Docker & Podman - Application Containers
Docker
Docker is a platform designed to make it easier to create, deploy, and run applications by using containers .
A container is a lightweight, standalone, executable package of software that includes everything needed to run an application: code, runtime, system tools, system libraries, and settings.
Key Concepts
Isolation
Containers isolate the application from its environment and ensure it runs uniformly regardless of where it’s deployed (e.g., on a developer’s laptop, a company’s server, or in the cloud). This solves the common problem of “it works on my machine!”
Images
A Docker image is a read-only template with instructions for creating a Docker container.
Containers
A Docker container is a runnable instance of an image.
Essentially, Docker packages an application and its dependencies into a standardized unit for software development.
Installation
https://docs.docker.com/engine/install/
Usage
Use a Pre-Built Image
Find the containerized application that you need at https://hub.docker.com/search and pull a copy.
docker pull image/name
Once docker pull succeeds, you need to prepare a docker-compose.yml file to be able to run docker compose up -d
docker compose up -d
Info
Read the terminal output carefully. Docker will generally tell you how to access the application using a browser.
Use a Git docker-compose.yml
It is also common that the application development team provides a docker-compose.yml from their source repository in order for others to be able to quickly run and test their application.
For our example, we will use the Wazuh project’s github repository to retrieve a docker compose file from github.
Podman
Podman (short for Pod Manager) is an open-source, Linux-native container engine designed to manage containers and container images under the Open Container Initiative (OCI) standards.

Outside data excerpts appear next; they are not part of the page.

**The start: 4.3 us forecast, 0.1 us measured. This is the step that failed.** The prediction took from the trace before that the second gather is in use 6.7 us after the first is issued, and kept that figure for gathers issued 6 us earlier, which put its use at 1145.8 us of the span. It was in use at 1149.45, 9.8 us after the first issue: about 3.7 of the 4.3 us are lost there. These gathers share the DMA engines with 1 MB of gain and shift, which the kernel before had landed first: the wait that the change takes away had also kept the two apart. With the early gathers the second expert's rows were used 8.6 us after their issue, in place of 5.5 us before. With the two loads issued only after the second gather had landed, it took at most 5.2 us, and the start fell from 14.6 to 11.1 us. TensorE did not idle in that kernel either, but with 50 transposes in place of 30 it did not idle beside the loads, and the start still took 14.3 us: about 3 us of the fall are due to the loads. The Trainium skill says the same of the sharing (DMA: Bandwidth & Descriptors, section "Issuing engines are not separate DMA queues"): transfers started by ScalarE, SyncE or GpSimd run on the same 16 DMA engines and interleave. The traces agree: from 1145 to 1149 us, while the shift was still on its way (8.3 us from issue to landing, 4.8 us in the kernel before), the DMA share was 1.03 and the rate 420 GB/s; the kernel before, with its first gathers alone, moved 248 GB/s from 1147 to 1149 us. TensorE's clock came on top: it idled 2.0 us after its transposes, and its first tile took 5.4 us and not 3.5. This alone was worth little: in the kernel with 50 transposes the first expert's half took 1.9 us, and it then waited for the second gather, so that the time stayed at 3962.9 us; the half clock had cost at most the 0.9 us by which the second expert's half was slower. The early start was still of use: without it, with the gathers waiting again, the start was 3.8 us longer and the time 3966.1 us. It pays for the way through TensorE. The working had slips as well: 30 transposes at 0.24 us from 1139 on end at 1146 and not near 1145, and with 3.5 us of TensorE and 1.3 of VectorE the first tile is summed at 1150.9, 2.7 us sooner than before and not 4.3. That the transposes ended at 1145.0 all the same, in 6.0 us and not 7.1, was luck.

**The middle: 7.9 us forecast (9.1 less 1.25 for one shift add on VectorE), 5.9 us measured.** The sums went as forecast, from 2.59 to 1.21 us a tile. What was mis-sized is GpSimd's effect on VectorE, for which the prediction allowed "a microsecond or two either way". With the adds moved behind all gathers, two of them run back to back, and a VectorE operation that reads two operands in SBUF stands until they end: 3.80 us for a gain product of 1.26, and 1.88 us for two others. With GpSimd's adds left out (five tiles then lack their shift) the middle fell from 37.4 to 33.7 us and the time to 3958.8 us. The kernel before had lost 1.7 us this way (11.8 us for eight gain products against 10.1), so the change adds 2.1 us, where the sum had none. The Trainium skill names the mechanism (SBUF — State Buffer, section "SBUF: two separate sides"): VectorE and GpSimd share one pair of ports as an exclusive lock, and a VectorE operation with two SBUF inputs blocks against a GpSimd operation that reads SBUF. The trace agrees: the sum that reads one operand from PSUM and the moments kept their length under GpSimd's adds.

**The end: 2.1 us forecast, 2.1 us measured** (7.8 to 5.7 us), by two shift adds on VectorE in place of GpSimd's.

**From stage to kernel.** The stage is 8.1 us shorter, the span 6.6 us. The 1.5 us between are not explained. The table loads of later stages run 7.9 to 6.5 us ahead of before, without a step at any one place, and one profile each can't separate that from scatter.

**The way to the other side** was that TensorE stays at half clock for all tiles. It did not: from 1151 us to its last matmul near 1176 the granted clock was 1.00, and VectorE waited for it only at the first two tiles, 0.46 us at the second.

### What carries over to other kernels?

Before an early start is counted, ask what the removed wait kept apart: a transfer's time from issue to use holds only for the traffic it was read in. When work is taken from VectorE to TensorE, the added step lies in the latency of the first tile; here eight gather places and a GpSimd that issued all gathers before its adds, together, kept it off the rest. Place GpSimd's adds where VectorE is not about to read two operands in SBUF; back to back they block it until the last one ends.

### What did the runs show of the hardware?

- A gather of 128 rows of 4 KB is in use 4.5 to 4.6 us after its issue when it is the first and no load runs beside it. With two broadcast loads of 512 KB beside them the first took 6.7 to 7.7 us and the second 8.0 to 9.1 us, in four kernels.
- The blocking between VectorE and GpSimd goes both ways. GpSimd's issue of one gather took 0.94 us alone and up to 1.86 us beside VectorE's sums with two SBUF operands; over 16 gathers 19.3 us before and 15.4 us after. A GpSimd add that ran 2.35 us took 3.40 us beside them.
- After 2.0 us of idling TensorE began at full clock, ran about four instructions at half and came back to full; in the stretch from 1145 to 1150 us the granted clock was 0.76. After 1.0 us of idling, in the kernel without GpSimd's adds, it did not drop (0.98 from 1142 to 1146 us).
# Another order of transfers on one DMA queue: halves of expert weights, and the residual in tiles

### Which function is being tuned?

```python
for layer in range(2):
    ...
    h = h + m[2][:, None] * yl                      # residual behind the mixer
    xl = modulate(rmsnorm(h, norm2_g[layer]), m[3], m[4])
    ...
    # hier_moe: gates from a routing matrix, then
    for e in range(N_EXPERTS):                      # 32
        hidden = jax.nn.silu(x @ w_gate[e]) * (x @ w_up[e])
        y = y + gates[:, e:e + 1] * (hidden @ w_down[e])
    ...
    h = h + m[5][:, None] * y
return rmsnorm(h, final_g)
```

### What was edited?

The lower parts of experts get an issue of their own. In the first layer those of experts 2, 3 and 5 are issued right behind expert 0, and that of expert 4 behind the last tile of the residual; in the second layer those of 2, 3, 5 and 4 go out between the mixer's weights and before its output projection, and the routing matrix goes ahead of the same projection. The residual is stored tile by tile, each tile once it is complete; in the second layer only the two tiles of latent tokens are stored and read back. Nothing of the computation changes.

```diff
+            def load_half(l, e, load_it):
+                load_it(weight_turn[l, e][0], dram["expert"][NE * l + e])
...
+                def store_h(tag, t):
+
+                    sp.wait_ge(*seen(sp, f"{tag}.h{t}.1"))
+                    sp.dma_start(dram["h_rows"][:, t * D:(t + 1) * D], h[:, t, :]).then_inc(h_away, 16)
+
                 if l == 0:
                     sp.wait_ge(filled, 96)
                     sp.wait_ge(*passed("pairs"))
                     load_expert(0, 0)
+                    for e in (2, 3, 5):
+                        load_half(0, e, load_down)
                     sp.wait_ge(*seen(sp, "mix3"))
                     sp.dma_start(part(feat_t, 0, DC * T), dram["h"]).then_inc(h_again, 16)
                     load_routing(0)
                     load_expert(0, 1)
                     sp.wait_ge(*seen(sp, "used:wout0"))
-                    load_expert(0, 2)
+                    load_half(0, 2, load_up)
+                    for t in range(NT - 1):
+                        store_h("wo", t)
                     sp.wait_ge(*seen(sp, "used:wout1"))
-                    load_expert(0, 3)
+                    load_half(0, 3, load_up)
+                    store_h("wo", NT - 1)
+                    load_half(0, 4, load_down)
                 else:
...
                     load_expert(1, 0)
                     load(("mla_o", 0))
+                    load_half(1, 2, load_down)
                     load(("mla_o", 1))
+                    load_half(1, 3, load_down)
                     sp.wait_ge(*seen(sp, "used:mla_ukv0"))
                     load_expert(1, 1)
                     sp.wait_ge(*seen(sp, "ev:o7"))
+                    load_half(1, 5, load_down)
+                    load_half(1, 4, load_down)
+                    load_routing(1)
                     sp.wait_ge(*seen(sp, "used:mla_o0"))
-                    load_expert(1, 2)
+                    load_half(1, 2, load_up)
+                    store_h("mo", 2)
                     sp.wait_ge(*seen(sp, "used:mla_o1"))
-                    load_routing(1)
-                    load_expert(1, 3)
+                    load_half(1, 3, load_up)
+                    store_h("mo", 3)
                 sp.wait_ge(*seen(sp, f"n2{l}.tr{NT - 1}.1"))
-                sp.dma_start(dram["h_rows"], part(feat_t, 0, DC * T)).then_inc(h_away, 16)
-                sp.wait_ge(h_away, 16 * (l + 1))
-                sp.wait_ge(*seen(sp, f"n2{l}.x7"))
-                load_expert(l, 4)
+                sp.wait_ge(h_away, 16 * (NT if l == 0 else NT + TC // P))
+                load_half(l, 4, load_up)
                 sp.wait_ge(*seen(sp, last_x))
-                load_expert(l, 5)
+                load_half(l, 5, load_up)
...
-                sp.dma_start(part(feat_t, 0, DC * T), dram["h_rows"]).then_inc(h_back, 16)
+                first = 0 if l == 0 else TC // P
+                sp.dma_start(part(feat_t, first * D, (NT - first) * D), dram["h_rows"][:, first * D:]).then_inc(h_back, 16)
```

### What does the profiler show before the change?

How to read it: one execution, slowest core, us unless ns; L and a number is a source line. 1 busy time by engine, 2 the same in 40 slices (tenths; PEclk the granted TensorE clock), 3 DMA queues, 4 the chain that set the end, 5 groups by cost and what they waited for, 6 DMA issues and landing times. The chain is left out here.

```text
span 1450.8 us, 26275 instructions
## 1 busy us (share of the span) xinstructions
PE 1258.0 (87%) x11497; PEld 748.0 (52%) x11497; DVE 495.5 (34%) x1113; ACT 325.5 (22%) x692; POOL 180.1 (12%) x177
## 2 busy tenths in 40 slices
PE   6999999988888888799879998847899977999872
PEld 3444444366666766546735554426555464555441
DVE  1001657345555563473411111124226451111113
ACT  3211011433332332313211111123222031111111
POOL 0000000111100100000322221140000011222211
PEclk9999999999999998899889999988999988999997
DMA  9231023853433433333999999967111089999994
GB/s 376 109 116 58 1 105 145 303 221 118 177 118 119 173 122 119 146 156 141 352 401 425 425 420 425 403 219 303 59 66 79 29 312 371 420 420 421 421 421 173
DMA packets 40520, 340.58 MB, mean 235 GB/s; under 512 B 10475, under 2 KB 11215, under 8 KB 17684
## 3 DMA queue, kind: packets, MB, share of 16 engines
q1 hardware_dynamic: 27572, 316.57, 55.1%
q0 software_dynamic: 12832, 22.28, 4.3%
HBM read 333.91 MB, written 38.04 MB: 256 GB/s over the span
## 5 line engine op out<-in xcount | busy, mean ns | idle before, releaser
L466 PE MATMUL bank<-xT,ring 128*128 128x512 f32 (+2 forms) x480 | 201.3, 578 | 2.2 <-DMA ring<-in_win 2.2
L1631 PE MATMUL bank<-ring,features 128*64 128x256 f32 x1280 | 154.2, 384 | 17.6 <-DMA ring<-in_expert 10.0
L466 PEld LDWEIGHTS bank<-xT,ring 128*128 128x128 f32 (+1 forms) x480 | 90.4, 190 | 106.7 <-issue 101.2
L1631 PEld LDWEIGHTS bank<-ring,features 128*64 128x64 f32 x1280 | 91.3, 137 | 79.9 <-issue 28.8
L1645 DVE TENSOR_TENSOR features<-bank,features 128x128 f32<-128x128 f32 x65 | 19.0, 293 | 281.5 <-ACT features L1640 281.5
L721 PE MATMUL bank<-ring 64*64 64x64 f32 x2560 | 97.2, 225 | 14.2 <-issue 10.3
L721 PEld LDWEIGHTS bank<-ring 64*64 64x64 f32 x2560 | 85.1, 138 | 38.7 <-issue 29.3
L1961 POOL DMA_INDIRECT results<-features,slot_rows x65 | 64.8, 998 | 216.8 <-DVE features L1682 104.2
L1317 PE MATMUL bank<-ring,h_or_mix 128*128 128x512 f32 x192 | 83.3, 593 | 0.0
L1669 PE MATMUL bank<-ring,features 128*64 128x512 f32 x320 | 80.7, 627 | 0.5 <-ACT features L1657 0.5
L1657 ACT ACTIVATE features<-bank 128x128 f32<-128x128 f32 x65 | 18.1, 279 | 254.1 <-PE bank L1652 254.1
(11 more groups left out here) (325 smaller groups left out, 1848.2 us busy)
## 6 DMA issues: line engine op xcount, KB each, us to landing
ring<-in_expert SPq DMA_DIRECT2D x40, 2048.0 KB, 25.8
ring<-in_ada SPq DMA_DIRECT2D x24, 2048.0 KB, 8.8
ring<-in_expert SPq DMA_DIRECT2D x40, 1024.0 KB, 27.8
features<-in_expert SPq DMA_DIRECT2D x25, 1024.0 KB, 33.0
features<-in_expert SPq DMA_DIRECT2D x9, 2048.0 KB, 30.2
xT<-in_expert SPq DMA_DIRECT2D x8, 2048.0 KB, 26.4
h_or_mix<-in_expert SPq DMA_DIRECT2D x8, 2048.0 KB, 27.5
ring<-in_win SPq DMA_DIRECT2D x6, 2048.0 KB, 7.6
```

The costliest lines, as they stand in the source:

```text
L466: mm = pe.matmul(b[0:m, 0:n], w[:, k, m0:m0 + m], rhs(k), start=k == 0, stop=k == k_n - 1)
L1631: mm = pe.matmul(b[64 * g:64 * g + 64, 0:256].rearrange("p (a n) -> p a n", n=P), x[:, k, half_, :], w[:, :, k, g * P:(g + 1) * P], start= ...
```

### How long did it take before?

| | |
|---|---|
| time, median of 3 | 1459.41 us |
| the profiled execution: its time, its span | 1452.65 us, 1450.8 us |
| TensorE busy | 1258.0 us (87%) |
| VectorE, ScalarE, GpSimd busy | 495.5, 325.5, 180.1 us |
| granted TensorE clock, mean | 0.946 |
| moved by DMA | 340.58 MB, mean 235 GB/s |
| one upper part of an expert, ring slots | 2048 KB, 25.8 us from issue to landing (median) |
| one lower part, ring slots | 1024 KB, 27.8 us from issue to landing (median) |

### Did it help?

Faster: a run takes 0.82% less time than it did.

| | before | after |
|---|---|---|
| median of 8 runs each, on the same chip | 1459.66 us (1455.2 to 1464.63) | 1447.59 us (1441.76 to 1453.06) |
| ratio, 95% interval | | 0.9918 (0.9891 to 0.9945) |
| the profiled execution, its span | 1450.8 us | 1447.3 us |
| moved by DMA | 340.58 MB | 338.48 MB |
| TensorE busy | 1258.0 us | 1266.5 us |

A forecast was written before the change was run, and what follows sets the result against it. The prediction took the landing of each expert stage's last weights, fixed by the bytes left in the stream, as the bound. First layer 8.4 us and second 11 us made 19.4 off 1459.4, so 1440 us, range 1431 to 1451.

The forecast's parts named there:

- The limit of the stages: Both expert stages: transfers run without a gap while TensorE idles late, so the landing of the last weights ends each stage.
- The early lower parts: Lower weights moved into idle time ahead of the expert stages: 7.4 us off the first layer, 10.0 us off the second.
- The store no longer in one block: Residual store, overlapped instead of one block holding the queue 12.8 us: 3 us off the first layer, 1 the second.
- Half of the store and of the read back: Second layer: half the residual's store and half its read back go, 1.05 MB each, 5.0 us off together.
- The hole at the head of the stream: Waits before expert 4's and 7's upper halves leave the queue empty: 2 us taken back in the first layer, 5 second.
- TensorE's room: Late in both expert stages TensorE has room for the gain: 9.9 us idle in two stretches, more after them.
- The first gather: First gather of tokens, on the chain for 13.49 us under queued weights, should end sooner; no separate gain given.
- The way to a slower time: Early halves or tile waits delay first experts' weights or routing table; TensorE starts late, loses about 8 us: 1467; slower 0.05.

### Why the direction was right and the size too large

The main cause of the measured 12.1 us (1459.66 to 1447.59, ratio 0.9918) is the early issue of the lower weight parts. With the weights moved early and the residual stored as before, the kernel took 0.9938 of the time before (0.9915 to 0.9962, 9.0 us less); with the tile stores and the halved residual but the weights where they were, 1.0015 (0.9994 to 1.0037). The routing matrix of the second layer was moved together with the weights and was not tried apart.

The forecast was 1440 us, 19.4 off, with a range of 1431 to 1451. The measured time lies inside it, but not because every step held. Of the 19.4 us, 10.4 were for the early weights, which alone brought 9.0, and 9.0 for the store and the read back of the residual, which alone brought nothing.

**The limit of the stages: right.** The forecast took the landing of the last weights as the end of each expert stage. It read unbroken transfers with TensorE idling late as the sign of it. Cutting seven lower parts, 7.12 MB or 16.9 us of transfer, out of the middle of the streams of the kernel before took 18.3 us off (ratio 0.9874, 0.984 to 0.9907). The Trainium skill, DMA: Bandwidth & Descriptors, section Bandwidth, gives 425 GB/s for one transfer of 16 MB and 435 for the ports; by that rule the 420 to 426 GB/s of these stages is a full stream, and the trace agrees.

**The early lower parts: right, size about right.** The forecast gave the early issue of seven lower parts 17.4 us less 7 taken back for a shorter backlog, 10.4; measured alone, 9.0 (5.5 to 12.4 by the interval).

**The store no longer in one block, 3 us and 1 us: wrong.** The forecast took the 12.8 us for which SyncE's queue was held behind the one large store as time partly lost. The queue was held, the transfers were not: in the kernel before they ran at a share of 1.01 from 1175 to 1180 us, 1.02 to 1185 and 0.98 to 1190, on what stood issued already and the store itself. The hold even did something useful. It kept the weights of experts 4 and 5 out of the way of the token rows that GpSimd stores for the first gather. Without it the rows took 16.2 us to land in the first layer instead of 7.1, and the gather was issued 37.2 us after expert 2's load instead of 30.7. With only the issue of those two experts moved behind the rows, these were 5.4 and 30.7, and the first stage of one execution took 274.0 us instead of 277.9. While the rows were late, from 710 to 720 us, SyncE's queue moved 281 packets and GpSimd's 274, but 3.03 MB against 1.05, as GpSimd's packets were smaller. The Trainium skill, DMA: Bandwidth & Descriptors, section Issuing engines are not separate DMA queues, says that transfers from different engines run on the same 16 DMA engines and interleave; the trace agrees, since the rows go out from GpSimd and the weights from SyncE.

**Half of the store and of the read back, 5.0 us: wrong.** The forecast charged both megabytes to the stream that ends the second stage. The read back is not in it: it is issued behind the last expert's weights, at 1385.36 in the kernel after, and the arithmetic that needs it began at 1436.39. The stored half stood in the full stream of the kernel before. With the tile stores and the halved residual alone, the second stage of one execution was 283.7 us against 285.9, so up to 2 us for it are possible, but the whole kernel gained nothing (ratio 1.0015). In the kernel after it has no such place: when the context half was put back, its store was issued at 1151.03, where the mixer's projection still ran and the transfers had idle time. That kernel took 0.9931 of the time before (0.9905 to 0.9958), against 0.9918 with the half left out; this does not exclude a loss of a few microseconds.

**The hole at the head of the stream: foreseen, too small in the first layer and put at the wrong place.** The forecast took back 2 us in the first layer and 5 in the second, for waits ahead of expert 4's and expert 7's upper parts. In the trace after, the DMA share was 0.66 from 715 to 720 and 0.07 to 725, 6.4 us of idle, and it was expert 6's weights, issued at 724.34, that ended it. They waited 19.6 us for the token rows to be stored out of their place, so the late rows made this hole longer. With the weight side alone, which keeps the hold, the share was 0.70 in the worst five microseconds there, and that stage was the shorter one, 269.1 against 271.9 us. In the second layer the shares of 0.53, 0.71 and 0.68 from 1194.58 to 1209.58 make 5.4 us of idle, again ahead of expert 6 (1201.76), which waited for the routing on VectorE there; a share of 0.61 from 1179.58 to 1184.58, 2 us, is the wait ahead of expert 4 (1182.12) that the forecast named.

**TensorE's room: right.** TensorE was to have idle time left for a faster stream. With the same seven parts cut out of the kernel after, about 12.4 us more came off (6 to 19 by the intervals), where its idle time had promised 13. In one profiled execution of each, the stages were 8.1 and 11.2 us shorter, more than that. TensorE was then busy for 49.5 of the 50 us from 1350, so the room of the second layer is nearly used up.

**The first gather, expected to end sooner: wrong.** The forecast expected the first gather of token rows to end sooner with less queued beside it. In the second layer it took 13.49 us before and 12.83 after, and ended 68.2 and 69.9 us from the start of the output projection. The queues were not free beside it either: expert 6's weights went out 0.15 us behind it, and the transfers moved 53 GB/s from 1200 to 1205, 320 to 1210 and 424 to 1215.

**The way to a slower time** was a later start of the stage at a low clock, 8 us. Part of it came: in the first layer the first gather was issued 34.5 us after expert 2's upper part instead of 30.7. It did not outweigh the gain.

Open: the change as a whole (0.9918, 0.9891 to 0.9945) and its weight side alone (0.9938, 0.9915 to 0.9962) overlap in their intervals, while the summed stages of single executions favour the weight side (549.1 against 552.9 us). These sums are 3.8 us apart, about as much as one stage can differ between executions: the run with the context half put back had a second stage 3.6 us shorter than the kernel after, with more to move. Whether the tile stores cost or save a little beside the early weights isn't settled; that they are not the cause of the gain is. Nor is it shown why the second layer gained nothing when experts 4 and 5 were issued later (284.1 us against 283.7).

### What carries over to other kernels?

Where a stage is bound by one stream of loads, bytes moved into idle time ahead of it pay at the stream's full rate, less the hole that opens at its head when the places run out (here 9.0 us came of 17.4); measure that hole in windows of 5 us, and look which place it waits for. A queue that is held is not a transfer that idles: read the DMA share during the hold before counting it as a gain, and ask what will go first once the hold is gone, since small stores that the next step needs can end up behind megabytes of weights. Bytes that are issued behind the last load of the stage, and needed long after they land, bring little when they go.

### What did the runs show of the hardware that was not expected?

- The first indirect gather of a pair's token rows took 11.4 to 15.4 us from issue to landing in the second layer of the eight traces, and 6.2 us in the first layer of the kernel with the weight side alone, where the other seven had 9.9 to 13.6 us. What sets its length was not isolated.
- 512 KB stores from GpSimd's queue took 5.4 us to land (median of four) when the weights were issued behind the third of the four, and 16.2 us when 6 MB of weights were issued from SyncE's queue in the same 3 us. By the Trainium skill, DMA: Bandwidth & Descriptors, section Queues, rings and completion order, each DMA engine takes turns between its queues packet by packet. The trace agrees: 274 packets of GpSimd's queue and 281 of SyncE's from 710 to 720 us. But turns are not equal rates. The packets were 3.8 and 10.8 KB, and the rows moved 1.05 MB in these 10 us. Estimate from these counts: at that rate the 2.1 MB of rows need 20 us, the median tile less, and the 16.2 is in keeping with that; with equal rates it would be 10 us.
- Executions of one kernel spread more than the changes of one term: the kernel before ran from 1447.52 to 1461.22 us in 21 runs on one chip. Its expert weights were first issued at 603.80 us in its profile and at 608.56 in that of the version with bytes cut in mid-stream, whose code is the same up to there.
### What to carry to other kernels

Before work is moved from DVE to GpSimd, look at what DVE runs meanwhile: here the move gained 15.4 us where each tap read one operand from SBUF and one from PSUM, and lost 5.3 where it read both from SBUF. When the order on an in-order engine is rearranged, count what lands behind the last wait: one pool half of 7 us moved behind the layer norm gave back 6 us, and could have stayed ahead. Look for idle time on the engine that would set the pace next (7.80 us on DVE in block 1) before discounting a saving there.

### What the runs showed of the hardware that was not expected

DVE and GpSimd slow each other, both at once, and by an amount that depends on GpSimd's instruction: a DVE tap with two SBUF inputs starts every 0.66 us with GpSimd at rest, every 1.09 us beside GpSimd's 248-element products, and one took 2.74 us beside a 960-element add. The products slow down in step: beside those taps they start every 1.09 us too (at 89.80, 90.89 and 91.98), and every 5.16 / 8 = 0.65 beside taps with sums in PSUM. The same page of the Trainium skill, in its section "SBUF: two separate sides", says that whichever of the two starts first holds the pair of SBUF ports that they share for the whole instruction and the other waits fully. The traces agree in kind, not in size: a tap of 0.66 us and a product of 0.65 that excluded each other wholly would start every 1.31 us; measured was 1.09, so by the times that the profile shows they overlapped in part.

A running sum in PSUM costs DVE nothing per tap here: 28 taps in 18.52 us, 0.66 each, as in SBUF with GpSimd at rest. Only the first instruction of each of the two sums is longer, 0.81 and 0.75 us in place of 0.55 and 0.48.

It is often seen as a direct alternative to Docker, but with a key architectural difference.
Key Features
Daemonless Architecture
Unlike Docker, Podman does not rely on a persistent, central background service (daemon) to run containers. Each container is started directly as a child process of the podman command, which simplifies the architecture and can reduce resource overhead.
Rootless Containers
A major security feature is its default support for running containers as a non-root user. This significantly reduces security risks by minimizing the privileges a compromised container has on the host system.
Docker Compatibility
Podman’s Command Line Interface (CLI) is highly compatible with Docker’s, allowing users to switch easily—often by simply aliasing the docker command to podman.
Pod Management
Podman natively includes the concept of Pods (a group of one or more containers that share resources like a network namespace), which directly aligns with the architecture used by Kubernetes. This makes it an excellent tool for local development and testing before deploying to a Kubernetes cluster.
Installation
https://podman.io/docs/installation
Info
Application containers allow for quick assessments about a tool or web application that we need to run. Once a container has been configured to specifications needed, it can also be deployed to a production setup.